Politik

Api Aksara Study Club Soroti Kasus Sekjen PDI Perjuangan Hasto Kristiyanto

Jumat, 18 Juli 2025 - 23:11 | 9.48k
Peserta diskusi Api Aksara Study Club yang membahas proses hukum terhadap Sekretaris Jenderal PDI Perjuangan, Hasto Kristiyanto, Jumat (18/7/2025). (FOTO: Dok.PDIP)
Peserta diskusi Api Aksara Study Club yang membahas proses hukum terhadap Sekretaris Jenderal PDI Perjuangan, Hasto Kristiyanto, Jumat (18/7/2025). (FOTO: Dok.PDIP)
Kecil Besar

TIMESINDONESIA, SURABAYA – Sekelompok aktivis pemuda, pegiat medsos, dan praktisi hukum yang menginisiasi kelompok studi Api Aksara Study Club memandang serius proses hukum terhadap Sekretaris Jenderal PDI Perjuangan, Hasto Kristiyanto.

Dalam diskusi yang dilakukan di Surabaya, mereka menyoroti bahwa hukum seyogyanya harus mentaati asas keadilan dengan mengikuti ketentuan due to the process of law.

Advertisement

Praktisi hukum Andrean Gregorius mengungkapkan, apabila hukum digunakan sebagai alat kekuasaan politik dan mengabaikan sukma keadilan, maka penegakan hukum akan berpotensi melemahkan demokrasi. 

Terlebih, lanjutnya, apabila posisi Hasto sebagai Sekretaris Jenderal PDI Perjuangan yang notabene partai pemenang pemilu legislatif dan berada di luar pemerintahan, cenderung dapat mengganggu ekosistem mekanisme check and balance demokrasi yang sehat.

“Kasus hukum yang ditimpakan pada Pak Hasto pada prinsipnya membuka kembali kasus hukum yang sebelumnya telah inkracht dan berkekuatan hukum tetap," katanya.

"Ada nuansa politis yang cukup kuat saat kasus ini kembali didaur ulang setelah sikap kritis Pak Hasto dua tahun belakangan," ungkap praktisi hukum Andrean Gregorius yang turut hadir dalam diskusi, Jumat (18/7/2025).

Praktisi hukum Ade Rizkyanto mencurigai adanya kejanggalan suasana dan mengingatkan bahwa proses hukum seringkali tidak berada di ruang kosong. 

“Ada situasi Pilpres yang sangat keras sebelum kasus hukum ini kembali ditimpakan pada Pak Hasto yang diketahui berseberangan dengan kekuasaan saat itu.
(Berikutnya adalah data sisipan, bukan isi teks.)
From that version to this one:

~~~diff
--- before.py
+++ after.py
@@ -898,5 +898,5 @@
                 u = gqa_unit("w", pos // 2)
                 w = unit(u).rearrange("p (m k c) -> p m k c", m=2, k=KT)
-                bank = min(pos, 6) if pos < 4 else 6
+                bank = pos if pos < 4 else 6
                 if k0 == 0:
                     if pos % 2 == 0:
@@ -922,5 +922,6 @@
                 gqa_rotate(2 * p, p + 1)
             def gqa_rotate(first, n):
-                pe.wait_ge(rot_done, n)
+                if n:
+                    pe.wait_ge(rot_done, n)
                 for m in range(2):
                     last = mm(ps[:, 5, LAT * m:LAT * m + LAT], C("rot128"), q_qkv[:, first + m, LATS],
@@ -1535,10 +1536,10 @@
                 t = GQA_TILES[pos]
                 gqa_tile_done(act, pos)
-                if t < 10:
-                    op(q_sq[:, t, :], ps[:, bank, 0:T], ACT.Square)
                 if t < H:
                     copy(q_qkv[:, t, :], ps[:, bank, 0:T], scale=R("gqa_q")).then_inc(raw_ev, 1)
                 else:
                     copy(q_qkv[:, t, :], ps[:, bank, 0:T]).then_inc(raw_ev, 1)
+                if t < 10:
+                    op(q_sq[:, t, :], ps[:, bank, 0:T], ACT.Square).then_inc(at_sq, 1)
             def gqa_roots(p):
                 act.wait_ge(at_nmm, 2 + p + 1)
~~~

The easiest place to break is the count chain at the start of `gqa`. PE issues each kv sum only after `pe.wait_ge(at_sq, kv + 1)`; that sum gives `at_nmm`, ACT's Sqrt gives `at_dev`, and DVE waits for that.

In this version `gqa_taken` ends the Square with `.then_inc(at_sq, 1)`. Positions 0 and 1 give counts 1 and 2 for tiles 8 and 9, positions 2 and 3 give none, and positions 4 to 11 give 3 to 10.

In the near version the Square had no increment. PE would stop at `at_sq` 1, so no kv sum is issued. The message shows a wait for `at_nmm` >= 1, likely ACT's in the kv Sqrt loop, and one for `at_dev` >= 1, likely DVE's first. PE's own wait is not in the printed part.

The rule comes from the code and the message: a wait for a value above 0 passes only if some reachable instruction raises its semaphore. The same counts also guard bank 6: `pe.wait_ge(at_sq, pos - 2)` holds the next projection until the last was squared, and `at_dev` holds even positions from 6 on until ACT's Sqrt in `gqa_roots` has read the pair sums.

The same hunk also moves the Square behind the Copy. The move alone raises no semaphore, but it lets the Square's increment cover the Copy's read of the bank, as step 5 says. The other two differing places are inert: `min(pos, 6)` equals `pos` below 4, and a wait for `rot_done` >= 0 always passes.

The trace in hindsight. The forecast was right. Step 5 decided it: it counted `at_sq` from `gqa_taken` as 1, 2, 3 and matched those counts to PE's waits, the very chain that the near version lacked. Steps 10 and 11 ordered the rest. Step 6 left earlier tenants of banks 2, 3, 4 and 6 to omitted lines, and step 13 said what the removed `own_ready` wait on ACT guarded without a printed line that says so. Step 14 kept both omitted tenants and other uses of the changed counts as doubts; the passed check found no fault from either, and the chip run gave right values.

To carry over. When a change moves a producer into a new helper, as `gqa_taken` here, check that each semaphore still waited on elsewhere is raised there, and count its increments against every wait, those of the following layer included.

Apalagi, kalau kita lihat tuntutan jaksa, sangat kebetulan sama-sama 7 tahun seperti tuntutan untuk Pak Tom Lembong," jelasnya.

Praktisi hukum Zaitun Taher menyoroti sisi pembuktian dalam kasus ini. Ia menyatakan, bahwa dalam pleidoi Hasto, dapat disimak bahwa tidak ada motif pribadi yang bisa dikaitkan dengannya.
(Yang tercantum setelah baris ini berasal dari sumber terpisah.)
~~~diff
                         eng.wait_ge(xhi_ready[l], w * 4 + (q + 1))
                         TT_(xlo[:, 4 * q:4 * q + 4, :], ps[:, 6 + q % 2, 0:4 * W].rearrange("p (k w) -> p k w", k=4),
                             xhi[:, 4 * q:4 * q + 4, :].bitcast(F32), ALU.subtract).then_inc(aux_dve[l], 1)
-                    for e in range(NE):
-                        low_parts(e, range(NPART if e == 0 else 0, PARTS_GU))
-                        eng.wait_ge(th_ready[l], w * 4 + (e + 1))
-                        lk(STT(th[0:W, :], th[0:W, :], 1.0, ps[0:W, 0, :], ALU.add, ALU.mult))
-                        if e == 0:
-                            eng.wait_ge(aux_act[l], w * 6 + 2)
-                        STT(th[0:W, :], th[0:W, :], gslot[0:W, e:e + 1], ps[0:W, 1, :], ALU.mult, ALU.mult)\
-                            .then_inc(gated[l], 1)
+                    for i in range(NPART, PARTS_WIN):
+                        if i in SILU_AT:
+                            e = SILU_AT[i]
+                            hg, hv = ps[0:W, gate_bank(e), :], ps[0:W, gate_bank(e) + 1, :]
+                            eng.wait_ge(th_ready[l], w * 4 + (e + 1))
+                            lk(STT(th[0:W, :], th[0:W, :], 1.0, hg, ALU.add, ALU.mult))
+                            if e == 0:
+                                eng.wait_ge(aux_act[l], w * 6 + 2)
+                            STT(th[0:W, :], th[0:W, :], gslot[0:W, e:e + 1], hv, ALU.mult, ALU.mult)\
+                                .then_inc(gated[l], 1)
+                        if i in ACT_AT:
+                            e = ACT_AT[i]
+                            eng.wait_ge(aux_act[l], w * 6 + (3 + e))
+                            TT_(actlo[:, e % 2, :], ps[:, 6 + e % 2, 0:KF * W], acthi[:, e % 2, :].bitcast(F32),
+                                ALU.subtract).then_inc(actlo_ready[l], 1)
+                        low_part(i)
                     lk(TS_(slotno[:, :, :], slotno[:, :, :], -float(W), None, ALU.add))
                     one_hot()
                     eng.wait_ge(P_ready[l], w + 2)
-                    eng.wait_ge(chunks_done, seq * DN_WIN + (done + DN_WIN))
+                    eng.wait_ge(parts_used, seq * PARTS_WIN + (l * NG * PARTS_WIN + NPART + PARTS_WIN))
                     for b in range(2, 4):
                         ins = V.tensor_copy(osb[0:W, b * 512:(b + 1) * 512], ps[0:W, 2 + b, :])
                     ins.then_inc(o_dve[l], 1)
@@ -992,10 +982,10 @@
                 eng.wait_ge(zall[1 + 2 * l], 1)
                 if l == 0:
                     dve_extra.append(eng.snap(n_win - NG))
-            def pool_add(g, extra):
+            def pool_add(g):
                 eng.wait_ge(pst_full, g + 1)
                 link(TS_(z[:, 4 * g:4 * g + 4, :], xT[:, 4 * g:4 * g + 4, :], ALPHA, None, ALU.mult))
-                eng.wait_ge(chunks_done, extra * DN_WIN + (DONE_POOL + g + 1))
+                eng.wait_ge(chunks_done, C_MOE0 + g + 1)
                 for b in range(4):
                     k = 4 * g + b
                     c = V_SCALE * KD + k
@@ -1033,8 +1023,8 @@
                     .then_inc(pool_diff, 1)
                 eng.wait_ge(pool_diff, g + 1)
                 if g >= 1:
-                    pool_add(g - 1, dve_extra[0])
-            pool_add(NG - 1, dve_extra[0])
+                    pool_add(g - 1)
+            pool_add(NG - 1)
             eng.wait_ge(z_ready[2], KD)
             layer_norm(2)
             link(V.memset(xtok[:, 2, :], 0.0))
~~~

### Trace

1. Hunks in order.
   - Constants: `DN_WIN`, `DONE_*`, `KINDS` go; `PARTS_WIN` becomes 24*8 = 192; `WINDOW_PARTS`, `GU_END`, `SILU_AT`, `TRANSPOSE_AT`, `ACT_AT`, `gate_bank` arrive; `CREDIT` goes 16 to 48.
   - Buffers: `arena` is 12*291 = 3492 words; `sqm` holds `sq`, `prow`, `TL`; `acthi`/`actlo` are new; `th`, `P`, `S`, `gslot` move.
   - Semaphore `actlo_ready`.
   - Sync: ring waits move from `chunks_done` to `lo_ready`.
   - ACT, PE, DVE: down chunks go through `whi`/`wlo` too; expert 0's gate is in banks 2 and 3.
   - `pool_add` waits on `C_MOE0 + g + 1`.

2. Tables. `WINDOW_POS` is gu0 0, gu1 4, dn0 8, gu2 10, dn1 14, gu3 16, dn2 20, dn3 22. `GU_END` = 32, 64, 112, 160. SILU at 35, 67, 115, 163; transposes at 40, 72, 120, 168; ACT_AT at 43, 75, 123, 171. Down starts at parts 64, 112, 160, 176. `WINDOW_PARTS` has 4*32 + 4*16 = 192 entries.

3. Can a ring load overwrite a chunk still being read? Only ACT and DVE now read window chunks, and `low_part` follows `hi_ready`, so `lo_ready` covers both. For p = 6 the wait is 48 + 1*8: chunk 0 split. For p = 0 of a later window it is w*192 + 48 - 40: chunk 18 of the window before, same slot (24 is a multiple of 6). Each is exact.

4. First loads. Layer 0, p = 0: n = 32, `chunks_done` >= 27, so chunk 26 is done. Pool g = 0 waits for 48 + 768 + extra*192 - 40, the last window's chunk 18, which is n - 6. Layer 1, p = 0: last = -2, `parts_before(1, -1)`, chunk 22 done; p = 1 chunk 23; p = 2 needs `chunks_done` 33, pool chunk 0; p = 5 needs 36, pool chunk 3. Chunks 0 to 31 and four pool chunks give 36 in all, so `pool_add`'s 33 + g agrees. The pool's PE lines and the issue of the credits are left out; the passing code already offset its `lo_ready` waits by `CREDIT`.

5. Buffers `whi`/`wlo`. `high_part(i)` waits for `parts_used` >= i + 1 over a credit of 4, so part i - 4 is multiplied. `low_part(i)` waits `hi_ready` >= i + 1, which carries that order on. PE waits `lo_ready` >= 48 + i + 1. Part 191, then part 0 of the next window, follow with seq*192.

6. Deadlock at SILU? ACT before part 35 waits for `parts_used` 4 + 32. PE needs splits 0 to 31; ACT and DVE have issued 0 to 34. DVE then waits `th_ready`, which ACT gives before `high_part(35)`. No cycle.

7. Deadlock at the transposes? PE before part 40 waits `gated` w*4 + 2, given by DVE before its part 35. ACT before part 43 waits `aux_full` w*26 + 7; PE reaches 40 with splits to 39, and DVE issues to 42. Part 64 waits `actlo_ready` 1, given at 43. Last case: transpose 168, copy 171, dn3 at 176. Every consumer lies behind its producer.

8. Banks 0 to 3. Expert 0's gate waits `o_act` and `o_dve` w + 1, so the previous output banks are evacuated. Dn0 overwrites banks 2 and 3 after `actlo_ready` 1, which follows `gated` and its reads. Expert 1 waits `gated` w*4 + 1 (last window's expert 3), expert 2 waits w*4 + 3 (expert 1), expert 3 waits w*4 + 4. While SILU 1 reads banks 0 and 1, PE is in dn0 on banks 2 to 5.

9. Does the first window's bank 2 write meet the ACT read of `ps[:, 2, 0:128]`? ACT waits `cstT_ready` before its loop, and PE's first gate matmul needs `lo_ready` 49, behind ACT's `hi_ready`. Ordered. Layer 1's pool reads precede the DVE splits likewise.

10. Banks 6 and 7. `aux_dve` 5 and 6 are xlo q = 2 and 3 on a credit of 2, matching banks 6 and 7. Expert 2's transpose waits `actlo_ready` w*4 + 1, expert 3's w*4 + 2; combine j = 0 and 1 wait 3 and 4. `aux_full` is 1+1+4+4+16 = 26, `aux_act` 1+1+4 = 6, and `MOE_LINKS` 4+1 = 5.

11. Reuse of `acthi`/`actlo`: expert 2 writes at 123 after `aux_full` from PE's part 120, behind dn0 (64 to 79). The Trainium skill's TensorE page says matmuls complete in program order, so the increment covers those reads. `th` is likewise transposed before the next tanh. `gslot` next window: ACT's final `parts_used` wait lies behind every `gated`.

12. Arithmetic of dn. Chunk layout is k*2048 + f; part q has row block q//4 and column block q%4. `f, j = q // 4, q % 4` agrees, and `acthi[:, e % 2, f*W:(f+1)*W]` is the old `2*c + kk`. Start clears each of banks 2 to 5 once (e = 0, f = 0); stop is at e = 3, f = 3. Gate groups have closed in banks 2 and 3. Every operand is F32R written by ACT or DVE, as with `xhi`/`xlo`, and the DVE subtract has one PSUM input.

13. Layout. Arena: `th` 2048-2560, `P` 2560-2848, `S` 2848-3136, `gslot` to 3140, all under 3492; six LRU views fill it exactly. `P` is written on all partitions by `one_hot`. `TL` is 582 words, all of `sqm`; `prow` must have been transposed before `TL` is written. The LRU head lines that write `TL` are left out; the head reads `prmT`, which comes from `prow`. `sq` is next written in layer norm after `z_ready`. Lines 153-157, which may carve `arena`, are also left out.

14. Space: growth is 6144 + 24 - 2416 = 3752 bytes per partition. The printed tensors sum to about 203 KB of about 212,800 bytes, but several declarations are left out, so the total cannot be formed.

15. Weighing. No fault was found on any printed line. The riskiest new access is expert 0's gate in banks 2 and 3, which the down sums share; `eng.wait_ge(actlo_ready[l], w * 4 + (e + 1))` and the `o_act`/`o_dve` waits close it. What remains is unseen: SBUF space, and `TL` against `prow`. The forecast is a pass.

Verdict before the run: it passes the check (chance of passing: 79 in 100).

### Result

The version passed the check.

“Selain itu, dari saksi-saksi yang dihadirkan, banyak yang merangkap. Ada penyidik jadi saksi. Ini adalah suatu fenomena hukum yang sangat unik dan mungkin pertama kali terjadi di dunia," ungkapnya.

Dalam forum tersebut, Bagus Abrianto, pakar hukum, menyebut perkara ini berpotensi menjadi preseden buruk dalam penegakan hukum modern. 

Ia menegaskan, bahwa pengadilan yang membangkitkan perkara inkracht, menyusun dakwaan baru yang bertentangan dengan putusan lama, serta menutup mata terhadap fakta hukum yang ada, telah kehilangan pijakan keadilan. 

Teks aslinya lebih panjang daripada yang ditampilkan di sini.